After reading Lohfink’s book, I also find myself paying greater attention to the person of the Trinity being addressed in my own prayer or that of my community. Until I read this book, I really did not understand why the Church so often addresses its prayers to God the Father, the First Person of the Trinity. Perhaps I should have known better. Lohfink suggests this is perhaps all too common in our churches today. “Suppose we are standing in front of a church on Sunday morning,” he postulates. “We approach many of those coming out of the church as we can reach and ask them: ‘To whom were you praying during the service?’...I am convinced that a large percentage of those questioned would say: ‘To God of course. Who else?’” Although the church does address prayers to Jesus or the Holy Spirit in addition to God the Father, "[prayer] is always directed in the Holy Spirit, through Christ, to the Father” writes Lohfink. He quotes the ancient Church Council of Hippo of 393 which declared, “Semper ad Patrem dirigatur oratio” (Prayer is always to be directed to the Father). Now, as I sit in my stall before our Offices and the Mass begins, I find myself paying just a little more attention to the prayers and language we use in our liturgies. Like seeing the arrow in a FedEx logo, once you see it, you cannot unsee it.

I highly recommend Lohfin’s new book. It has reminded me that I do not want to settle for just “good enough” prayers. Do I believe that all prayer must adhere perfectly to Lohfink's theological assertions and must abide by the most up-to-date theological directives? No, not at all. I do not want to be one of those ivory tower theologians with nothing better to do than to devise more-perfect prayers. Jesus Christ has already done that in teaching us the “Our Father”. And I know in my heart the best prayers are probably uttered by people like my deceased Baptist grandmother who possessed no degrees in theology yet whose generosity, kindness, and devotion to God and her fellow humans knew no equal.

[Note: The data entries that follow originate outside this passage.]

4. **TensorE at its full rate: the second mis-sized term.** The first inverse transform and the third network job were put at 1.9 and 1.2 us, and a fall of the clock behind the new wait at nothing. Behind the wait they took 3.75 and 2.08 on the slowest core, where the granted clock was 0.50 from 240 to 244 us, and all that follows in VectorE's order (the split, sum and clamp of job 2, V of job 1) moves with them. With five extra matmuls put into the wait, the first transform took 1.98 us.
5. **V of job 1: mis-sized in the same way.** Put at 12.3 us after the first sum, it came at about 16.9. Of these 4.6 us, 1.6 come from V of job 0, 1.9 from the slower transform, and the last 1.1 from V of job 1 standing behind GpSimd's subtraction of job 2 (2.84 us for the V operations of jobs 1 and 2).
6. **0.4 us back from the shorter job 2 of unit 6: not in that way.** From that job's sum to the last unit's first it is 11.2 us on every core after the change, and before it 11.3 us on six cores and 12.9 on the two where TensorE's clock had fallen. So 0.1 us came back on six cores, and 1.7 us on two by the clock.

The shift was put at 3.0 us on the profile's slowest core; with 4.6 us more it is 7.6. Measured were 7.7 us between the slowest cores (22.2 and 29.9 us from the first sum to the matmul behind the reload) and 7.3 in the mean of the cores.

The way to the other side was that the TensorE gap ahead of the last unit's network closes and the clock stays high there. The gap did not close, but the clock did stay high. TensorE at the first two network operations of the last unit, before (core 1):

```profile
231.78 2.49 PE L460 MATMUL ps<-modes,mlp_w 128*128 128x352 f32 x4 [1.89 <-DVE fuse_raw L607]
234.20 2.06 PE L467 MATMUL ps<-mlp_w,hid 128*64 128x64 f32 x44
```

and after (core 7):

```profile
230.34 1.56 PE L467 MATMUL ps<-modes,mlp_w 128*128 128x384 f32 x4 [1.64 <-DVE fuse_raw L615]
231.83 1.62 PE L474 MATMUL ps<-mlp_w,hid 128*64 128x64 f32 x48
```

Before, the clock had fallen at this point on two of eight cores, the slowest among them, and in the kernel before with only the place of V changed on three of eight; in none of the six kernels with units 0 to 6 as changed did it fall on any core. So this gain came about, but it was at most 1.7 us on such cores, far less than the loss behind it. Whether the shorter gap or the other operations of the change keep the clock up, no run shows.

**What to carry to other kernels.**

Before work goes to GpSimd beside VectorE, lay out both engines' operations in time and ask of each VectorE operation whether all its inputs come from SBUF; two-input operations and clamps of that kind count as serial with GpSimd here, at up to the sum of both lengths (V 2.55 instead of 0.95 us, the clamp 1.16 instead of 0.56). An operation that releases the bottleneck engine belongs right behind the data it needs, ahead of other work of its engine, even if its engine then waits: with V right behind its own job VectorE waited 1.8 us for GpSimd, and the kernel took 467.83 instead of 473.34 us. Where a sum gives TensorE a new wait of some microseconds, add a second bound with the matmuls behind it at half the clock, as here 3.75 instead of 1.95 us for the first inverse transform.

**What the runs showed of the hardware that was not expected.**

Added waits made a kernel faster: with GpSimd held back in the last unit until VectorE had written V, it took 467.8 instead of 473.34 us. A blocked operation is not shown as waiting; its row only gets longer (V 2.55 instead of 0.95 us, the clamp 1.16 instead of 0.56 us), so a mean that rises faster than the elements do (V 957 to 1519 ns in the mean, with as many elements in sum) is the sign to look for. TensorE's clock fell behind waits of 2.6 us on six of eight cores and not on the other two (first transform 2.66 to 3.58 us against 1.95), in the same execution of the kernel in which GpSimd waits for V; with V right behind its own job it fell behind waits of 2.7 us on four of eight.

This I think is the true mark of prayer. Prayer restores us to right relationships with God, each other, ourselves, and our communities. Prayer restores that which lost to us after the Great Fall. In prayer, we unite ourselves to God the Father, through Christ, with the Holy Spirit. In prayer, we are united with the entire communion of saints here and in heaven. With them, we hope one day to praise God forever singing, "Holy, holy, holy, is the Lord of hosts: the whole earth is full of his glory" (Isaiah 6:3).